Stress Sensitivity Analysis of Seepage Pores in Coal Briquettes Based on Compressed Exhaust and Pressure-Transient Tests

Abstract

Seepage pores are the main space for methane transport in the coal seam. To further investigate variation laws of seepage pores with stress, this study established a new method based on the compressed exhaust and pressure-transient tests to characterize the seepage pore size distribution under different effective stress conditions. The reconstituted coal briquette and nonabsorbent helium were adopted as the experimental samples. The results showed that the deformation of coal mass mainly originates from seepage pores. With the increase of confining stress, the volume reduction of seepage pores presents a logarithmic growth.

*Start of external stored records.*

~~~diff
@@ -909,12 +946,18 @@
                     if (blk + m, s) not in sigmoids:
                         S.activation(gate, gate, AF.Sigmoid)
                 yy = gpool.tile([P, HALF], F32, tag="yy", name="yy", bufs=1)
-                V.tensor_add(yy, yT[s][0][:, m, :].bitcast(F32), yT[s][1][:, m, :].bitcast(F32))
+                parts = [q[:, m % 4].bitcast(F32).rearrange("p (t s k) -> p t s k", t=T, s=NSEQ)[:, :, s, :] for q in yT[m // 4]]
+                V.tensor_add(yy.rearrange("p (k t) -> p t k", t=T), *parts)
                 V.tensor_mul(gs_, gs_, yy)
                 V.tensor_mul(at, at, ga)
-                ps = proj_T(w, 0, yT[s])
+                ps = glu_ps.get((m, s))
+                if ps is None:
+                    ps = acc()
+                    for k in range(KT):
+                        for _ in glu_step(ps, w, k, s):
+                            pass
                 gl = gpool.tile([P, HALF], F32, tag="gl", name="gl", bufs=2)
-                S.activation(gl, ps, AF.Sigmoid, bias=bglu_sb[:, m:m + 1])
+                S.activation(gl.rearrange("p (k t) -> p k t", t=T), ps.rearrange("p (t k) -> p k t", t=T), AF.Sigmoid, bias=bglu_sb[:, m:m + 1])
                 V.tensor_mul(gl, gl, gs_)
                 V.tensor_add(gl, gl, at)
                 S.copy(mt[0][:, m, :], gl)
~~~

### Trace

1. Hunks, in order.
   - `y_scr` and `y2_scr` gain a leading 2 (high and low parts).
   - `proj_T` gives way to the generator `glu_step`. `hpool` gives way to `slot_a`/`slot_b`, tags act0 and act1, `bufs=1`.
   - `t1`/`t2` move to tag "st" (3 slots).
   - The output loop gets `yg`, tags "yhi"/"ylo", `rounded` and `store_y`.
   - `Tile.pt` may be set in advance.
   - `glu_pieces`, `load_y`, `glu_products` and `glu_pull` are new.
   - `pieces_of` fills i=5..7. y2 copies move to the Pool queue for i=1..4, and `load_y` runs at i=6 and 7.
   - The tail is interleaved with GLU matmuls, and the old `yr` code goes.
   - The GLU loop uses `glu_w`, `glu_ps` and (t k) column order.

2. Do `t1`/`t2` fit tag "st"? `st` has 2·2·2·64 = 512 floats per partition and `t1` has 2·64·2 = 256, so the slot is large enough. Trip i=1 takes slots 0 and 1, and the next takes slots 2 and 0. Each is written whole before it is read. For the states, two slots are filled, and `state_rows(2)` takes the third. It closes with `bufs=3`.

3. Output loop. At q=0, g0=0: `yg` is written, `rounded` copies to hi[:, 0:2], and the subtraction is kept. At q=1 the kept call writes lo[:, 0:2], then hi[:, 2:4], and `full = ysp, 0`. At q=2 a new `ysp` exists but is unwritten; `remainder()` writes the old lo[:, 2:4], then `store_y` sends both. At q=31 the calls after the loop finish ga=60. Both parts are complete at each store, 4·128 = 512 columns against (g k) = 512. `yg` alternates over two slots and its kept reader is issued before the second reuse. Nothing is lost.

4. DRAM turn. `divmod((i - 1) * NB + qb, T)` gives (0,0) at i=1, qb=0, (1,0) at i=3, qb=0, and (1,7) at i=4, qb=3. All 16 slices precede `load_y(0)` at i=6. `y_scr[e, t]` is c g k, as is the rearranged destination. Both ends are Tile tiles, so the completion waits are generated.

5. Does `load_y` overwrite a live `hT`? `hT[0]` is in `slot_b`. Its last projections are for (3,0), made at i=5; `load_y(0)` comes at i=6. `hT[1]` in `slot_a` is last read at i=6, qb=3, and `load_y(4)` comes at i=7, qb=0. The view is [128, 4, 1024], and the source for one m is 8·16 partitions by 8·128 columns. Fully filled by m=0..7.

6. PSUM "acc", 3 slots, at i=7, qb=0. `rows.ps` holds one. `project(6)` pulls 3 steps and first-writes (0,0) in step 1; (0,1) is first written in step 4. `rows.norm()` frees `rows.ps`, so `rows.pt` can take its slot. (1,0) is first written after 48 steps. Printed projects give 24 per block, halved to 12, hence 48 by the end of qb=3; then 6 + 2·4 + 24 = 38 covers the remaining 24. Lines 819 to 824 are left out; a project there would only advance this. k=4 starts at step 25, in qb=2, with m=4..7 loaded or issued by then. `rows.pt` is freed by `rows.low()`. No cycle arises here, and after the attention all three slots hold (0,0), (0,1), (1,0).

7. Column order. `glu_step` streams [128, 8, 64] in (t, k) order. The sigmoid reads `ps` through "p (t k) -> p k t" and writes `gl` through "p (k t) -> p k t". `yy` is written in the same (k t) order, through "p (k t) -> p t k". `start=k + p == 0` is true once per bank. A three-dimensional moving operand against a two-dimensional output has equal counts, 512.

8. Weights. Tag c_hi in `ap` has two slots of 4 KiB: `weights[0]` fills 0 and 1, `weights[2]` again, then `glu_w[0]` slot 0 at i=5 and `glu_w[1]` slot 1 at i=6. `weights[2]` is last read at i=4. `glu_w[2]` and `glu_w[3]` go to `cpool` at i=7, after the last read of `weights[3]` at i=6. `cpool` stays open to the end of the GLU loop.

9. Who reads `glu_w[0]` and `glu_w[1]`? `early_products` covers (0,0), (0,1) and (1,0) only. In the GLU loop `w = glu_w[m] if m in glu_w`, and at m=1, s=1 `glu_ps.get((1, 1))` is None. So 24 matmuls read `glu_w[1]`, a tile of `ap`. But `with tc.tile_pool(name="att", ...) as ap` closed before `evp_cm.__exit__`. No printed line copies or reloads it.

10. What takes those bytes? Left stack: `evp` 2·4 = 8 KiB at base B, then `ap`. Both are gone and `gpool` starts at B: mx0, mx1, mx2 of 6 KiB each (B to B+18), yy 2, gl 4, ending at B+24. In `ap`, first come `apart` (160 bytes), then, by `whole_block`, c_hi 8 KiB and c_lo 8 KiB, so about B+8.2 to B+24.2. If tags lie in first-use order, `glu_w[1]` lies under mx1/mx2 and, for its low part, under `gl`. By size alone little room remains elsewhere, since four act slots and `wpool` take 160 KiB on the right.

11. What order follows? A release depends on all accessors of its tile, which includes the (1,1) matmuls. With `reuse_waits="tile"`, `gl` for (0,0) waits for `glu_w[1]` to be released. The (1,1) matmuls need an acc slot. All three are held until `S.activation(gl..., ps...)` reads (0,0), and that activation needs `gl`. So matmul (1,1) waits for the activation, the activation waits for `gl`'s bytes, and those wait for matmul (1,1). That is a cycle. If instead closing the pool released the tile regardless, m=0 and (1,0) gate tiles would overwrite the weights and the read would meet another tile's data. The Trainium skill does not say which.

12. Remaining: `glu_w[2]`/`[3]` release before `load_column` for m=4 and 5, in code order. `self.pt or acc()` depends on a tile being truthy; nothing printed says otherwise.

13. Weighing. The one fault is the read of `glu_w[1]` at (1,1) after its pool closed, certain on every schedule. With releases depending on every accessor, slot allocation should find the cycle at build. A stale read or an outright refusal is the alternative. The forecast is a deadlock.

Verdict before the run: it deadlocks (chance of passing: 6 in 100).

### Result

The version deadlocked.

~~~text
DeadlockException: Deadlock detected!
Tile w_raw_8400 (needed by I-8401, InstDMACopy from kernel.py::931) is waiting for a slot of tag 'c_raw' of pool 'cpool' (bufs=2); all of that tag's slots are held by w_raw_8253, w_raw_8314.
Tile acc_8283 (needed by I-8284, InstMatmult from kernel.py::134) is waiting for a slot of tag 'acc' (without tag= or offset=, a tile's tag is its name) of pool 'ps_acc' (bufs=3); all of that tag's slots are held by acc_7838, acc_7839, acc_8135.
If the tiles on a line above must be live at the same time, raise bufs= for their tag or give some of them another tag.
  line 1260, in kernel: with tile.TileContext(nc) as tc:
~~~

The initial seepage porosity of the tectonic coal specimen, i.e., the seepage porosity when effective stress is zero, was estimated to be 5.28%, accounting for 36.24% of the total porosity obtained by helium saturation. When effective stress is in the range of 13–48 MPa, the size of seepage pores generally ranges from 0.1 to 1.0 μm. The volume of seepage pores with sizes ranging from 0.1 to 0.5 μm always accounts for more than 80% of the volume of total seepage pores, and this proportion is not affected by effective stress. The inverse proportional coefficient between the threshold pressure gradient of helium and seepage pore diameter was finally determined to be 0.55 ± 0.19 mPa.